Dulu, saya belajar matematika tak
pake metode macem-macem, dengan para guru di desa, dengan cara tradisional,
belajar bab baru dijelaskan oleh guru, lalu latihan dari buku, selesai.
Hasilnya? Beberapa konsep sederhana berhasil saya fahami. Sementara untuk
konsep yang agak rumit bagi saya yang masih usia sd saat itu, seperti konsep
jam, itu saya bingung sekali, bahkan saya takut sekali kalau ditanya guru
perihal jam.
Game level 6 ini terkait dengan
matematika di sekitar kita. Untuk Eza yang masih berusia 3,5 tahun, saya masih
mengenalkan konsep sederhana, seperti bunyi bilangan 1-10 dalam 3 bahasa yaitu
Arab, Indonesia dan Inggris. Itupun tak ada target khusus harus hafal dalam
waktu sekian hari misalnya. Ini saya perkenalkan pada Eza saat kami jalan
bersama naik motor, naik mobil, naik kereta dan lain-lain. Kadang sambil
jalan-jalan melihat kereta di stasiun kereta, saya ajak Eza menghitung kereta
yang lewat.
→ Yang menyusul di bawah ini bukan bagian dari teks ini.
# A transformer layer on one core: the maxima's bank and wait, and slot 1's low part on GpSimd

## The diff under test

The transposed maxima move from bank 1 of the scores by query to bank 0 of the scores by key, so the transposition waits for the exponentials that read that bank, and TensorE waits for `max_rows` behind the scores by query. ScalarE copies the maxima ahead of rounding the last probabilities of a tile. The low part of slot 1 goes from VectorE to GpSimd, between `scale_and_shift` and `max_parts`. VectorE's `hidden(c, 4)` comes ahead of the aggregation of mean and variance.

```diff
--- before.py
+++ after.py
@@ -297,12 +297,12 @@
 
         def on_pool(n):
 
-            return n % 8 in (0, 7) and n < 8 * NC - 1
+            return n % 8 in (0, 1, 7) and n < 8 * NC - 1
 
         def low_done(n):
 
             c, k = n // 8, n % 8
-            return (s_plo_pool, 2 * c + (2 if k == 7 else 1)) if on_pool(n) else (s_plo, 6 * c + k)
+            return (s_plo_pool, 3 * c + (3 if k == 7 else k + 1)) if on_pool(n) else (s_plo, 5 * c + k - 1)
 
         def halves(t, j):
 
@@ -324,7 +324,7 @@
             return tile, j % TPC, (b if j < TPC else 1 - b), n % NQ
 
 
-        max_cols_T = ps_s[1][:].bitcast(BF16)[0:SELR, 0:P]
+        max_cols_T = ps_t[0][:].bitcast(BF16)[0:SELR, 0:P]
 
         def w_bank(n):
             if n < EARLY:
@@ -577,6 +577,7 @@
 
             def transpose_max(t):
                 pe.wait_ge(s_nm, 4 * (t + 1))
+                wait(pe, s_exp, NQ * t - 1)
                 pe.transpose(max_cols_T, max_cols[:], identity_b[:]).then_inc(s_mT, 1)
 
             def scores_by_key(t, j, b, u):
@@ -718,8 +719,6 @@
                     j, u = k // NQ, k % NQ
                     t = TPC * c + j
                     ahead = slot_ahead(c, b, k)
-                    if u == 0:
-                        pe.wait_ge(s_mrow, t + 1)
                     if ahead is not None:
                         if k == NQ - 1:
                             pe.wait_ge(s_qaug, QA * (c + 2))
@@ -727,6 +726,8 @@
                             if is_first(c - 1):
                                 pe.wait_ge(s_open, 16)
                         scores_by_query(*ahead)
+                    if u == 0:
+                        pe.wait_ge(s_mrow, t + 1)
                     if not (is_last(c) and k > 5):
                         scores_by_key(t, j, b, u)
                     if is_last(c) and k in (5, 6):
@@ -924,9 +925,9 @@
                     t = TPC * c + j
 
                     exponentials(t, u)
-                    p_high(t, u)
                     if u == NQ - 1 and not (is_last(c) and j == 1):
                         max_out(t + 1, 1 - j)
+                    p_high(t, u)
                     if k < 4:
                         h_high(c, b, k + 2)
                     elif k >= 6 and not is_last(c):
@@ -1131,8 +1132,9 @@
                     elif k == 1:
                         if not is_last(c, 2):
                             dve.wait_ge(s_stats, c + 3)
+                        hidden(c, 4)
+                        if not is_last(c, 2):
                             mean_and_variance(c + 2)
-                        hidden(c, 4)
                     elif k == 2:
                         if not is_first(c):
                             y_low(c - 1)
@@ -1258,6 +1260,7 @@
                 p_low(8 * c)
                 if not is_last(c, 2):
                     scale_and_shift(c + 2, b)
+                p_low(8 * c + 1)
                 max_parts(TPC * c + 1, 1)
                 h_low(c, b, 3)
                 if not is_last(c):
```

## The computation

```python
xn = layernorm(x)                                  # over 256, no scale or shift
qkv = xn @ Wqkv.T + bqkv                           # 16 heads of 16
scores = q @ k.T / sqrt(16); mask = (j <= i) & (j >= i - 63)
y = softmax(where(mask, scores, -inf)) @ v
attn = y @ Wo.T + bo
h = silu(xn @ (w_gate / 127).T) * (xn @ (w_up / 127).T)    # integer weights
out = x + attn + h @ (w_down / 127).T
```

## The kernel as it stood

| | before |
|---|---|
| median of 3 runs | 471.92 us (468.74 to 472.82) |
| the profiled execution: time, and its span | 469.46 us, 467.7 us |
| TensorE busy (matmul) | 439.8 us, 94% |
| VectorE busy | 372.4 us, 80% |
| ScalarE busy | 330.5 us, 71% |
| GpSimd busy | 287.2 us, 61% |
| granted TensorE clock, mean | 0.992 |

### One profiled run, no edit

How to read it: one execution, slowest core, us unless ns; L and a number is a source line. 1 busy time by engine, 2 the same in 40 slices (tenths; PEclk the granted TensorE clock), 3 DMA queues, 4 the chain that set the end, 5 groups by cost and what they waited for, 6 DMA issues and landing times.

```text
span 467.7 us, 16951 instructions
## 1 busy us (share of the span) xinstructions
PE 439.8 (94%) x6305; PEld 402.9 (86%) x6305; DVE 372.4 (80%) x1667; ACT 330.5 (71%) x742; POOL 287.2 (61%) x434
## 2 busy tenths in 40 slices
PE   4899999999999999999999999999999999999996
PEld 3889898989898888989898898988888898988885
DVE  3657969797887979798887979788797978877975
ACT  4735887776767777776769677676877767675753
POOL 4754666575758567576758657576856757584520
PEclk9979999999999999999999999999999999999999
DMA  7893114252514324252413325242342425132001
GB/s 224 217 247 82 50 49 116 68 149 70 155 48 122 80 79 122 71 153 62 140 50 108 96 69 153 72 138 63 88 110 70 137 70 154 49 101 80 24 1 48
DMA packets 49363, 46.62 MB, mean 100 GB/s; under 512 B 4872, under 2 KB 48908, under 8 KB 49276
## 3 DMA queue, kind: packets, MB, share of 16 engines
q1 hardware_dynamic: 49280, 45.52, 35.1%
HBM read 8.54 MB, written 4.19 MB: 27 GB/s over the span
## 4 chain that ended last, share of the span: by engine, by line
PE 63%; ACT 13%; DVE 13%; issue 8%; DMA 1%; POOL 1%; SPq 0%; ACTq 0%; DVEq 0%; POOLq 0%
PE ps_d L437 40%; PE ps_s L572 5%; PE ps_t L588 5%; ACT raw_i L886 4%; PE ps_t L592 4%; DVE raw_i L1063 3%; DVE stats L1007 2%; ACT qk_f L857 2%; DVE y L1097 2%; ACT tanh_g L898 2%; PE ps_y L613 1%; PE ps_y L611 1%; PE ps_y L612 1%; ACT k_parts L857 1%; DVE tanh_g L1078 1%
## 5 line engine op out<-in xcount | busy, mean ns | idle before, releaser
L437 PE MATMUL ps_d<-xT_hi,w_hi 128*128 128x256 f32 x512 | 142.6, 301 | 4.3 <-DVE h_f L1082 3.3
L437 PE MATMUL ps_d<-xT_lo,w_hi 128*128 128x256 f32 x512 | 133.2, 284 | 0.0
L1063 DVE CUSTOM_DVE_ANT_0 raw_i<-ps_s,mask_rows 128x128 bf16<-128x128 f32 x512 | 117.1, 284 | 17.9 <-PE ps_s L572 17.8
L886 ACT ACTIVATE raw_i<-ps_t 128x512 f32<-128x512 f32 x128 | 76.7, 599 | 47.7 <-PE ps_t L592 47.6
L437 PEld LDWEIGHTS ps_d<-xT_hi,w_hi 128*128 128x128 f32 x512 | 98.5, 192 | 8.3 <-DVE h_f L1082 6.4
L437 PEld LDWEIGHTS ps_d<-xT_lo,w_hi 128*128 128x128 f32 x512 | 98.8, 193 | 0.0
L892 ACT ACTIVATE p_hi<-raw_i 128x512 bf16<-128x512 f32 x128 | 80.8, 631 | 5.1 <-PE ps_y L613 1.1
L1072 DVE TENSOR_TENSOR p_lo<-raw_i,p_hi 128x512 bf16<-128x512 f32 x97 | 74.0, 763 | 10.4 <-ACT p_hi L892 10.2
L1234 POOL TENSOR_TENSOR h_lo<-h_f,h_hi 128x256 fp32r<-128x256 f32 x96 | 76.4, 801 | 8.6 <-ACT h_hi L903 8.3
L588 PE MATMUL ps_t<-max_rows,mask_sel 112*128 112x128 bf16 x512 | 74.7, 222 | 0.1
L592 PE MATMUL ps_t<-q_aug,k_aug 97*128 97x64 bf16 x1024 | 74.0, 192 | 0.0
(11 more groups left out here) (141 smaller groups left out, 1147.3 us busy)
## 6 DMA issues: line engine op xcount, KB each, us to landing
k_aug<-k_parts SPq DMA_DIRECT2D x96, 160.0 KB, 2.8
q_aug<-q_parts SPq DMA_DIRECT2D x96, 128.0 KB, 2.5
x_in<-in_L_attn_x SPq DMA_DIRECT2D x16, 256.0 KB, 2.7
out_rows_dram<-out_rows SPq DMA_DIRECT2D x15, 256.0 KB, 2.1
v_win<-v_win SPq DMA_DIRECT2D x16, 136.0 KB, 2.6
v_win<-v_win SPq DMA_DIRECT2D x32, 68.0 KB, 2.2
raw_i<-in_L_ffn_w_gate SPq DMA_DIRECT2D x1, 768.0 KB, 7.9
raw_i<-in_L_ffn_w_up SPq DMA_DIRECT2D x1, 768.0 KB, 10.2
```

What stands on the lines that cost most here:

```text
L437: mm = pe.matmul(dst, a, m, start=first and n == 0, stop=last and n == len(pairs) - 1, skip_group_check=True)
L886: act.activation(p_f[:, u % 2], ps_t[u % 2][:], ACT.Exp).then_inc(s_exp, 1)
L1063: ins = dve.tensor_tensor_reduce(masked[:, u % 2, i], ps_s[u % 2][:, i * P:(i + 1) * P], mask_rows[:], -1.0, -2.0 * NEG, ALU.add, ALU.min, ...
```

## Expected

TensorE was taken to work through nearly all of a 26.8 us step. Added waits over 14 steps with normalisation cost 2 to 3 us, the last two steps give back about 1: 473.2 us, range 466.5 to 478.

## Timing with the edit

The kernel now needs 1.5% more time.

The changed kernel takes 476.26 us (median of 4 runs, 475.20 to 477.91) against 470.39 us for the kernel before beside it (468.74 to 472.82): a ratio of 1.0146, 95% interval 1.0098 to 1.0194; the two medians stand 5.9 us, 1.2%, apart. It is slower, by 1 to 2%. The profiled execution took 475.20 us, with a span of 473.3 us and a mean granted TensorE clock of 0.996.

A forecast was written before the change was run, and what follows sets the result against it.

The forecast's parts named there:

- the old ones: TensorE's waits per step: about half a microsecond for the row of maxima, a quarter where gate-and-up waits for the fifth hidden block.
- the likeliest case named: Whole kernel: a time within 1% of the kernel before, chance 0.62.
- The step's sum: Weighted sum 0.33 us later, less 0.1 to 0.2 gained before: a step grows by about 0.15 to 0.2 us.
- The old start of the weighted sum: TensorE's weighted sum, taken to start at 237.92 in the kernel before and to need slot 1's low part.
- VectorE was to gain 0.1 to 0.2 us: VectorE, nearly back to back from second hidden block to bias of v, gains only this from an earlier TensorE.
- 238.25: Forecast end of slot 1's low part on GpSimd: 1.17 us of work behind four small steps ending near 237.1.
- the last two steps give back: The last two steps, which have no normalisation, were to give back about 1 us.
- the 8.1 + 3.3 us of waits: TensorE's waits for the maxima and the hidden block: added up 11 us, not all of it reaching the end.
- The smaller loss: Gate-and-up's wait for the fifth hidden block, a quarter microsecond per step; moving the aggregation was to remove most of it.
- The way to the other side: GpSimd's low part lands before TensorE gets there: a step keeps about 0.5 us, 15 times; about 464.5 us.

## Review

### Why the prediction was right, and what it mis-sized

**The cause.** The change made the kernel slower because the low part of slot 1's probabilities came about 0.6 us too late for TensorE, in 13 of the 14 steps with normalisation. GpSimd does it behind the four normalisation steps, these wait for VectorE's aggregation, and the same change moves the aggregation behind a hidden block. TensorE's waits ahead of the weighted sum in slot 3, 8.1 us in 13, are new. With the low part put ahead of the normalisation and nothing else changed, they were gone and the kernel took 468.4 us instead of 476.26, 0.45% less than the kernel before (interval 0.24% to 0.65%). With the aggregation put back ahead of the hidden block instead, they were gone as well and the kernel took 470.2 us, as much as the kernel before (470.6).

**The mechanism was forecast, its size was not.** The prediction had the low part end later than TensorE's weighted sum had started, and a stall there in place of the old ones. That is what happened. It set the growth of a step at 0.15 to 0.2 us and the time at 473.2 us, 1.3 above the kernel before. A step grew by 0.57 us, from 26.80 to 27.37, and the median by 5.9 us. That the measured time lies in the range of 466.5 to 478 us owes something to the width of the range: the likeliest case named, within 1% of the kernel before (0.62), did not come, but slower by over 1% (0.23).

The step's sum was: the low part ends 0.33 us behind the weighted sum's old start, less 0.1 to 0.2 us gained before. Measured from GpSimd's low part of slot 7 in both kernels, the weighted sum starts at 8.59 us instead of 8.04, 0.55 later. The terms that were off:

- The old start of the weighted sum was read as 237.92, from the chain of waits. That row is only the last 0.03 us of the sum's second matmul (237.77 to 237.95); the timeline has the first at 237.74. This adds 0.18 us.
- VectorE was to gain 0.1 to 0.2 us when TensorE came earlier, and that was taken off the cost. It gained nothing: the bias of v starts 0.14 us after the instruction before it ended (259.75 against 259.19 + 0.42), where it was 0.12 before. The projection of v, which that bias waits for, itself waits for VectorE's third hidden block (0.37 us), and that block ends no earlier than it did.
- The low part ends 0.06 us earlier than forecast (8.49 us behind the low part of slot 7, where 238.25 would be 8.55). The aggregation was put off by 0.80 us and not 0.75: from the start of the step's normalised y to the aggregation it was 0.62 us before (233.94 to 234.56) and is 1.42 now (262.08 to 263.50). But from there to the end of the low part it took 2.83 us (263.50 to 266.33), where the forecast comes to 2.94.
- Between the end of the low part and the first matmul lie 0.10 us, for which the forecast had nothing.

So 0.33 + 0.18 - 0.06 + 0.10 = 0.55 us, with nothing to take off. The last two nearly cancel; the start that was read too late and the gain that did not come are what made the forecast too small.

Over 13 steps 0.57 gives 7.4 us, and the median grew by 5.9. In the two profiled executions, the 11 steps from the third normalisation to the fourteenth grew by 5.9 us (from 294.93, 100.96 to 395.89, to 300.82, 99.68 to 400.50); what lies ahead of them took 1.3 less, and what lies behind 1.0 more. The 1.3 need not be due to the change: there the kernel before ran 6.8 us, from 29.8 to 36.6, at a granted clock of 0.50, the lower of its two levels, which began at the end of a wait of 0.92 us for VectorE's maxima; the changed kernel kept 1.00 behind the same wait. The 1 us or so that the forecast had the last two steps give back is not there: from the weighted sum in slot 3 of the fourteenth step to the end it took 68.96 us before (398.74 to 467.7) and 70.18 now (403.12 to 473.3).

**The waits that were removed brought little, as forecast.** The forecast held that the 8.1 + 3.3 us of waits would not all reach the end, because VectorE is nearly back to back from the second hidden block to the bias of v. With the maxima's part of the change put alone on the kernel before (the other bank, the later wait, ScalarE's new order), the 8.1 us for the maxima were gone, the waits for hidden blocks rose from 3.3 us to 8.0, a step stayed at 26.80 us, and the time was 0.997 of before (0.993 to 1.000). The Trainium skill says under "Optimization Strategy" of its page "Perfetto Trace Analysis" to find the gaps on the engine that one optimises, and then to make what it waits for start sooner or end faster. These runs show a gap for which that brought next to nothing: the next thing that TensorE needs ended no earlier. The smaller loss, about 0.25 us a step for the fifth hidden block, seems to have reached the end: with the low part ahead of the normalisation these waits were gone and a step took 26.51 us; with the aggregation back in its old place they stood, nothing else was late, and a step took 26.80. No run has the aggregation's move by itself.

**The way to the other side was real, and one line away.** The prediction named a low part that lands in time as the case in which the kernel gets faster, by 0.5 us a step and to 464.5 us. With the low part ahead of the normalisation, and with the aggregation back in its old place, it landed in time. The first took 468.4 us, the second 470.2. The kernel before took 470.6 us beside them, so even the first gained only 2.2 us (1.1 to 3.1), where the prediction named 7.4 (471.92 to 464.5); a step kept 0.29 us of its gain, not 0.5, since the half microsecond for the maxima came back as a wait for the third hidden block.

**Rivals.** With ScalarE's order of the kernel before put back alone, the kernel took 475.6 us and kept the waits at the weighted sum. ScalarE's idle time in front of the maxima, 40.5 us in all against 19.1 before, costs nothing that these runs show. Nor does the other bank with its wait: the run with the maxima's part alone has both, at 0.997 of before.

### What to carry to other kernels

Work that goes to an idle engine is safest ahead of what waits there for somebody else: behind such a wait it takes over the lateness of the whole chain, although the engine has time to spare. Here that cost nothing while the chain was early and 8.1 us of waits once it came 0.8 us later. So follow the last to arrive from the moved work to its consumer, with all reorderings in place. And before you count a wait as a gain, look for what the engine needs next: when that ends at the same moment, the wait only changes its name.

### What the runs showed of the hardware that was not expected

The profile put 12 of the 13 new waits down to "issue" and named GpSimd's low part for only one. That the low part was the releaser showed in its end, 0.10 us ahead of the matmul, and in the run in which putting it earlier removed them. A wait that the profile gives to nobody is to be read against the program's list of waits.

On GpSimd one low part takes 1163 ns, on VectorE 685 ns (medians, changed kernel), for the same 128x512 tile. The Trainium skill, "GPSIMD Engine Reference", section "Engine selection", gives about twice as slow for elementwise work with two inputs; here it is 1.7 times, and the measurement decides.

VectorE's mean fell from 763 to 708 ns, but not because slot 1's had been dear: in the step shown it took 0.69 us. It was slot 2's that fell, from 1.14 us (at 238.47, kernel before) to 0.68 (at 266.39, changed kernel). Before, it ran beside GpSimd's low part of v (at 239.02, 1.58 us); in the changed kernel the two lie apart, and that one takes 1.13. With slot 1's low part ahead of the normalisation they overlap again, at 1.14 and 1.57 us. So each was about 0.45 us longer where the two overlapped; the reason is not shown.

Intinya dengan cara yang menyenangkan hingga membuat Eza tak sadar
bahwa sesungguhnya dia sedang belajar.
Untuk bangun ruang, saya memakai
media balok dan domino, sering juga menggunakan alam semesta sebagai ruang
belajarnya, misalnya saat kami undangan ke pernikahan dua orang murid kami di
Bandung, disempatkan main ke alun-alun kota Bandung dan bermain bola disana. Sambil
saya perkenalkan bentuk lingkaran. Main bola ini juga sering saya lakukan di
depan rumah saat Eza bosan bermain yang lain.